Work instruction »
Every line below between the one holding "-274,6 +274,9 @@" and the one holding "pe.wait_ge(batch_ready, 1)", inclusive, should be copied exactly, and no other line.

Records provided »
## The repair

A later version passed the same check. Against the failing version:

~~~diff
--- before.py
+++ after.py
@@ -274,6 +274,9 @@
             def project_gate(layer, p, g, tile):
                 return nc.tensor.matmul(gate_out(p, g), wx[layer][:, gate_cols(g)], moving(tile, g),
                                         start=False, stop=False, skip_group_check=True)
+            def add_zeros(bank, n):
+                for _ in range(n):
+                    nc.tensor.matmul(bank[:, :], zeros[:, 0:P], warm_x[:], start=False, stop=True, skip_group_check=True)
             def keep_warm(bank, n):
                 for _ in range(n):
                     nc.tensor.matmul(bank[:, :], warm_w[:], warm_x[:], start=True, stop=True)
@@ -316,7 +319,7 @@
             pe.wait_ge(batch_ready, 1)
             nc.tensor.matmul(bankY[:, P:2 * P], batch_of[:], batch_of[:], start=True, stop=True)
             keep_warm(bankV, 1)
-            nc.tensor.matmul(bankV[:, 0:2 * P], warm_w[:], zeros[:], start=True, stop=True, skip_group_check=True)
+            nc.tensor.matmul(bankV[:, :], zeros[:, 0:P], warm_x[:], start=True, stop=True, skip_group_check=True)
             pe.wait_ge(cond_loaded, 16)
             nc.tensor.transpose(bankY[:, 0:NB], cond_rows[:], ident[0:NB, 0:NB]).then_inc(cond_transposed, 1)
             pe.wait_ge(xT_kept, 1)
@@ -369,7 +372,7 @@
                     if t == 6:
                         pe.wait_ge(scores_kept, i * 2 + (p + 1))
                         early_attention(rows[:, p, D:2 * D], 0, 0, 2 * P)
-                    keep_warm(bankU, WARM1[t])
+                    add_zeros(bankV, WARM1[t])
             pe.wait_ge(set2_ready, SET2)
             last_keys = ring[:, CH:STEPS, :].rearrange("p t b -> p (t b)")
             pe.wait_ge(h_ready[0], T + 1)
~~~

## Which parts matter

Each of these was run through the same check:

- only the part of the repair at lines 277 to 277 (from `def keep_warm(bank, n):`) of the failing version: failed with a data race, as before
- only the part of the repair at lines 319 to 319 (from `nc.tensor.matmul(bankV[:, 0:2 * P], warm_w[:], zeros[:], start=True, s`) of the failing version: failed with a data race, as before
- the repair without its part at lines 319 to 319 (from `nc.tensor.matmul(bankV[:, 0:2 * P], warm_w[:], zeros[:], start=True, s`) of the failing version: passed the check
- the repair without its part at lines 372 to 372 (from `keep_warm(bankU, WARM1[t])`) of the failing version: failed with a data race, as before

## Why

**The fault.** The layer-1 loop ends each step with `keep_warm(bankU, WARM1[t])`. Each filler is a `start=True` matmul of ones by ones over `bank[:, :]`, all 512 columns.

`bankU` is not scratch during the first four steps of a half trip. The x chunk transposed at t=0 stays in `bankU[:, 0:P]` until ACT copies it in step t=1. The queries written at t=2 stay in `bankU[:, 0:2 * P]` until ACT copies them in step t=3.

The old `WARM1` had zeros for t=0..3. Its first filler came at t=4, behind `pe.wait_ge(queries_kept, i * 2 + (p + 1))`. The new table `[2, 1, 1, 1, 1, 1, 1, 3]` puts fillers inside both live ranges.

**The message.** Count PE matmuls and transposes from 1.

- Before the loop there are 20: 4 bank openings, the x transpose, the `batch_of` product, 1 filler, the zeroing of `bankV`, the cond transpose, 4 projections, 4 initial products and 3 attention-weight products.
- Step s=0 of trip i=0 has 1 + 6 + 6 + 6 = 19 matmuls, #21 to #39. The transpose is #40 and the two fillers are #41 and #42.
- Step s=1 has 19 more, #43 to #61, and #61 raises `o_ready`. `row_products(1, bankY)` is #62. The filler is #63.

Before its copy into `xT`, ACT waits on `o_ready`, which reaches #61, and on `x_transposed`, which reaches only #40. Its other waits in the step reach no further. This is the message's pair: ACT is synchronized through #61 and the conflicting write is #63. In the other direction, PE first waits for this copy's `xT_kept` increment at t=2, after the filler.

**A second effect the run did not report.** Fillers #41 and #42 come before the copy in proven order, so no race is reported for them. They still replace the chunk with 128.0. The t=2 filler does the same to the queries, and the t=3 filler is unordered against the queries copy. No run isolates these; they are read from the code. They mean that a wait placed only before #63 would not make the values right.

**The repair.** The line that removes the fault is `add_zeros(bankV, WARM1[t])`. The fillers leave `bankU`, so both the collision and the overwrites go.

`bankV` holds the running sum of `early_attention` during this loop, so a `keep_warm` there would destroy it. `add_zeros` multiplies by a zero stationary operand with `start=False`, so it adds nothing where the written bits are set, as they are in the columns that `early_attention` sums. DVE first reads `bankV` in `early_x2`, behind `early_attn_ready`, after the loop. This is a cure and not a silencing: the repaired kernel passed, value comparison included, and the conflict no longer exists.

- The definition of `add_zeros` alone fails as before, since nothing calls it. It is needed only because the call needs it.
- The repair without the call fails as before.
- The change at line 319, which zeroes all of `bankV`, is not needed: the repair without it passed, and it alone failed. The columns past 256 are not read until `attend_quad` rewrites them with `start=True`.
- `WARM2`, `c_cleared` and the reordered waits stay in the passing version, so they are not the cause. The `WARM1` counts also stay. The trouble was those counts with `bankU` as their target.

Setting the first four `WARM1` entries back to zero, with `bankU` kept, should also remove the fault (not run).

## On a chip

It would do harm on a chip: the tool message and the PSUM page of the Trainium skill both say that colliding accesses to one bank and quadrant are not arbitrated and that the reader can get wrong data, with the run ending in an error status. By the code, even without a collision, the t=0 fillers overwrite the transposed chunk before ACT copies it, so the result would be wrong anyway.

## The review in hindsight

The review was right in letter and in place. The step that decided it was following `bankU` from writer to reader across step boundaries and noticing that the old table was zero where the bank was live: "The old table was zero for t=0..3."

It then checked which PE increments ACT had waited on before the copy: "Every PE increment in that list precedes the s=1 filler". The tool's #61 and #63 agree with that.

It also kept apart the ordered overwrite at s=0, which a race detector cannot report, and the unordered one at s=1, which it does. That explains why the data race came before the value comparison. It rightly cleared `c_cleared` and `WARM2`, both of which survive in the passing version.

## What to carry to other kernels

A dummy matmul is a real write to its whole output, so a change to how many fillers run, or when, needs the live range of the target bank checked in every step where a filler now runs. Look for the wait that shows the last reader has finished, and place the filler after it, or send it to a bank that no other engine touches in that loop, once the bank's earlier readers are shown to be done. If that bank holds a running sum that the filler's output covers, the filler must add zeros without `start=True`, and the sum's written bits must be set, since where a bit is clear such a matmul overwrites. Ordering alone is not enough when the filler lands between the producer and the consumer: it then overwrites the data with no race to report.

Your response »
@@ -274,6 +274,9 @@
             def project_gate(layer, p, g, tile):
                 return nc.tensor.matmul(gate_out(p, g), wx[layer][:, gate_cols(g)], moving(tile, g),
                                         start=False, stop=False, skip_group_check=True)
+            def add_zeros(bank, n):
+                for _ in range(n):
+                    nc.tensor.matmul(bank[:, :], zeros[:, 0:P], warm_x[:], start=False, stop=True, skip_group_check=True)
             def keep_warm(bank, n):
                 for _ in range(n):
                     nc.tensor.matmul(bank[:, :], warm_w[:], warm_x[:], start=True, stop=True)
@@ -316,7 +319,7 @@
             pe.wait_ge(batch_ready, 1)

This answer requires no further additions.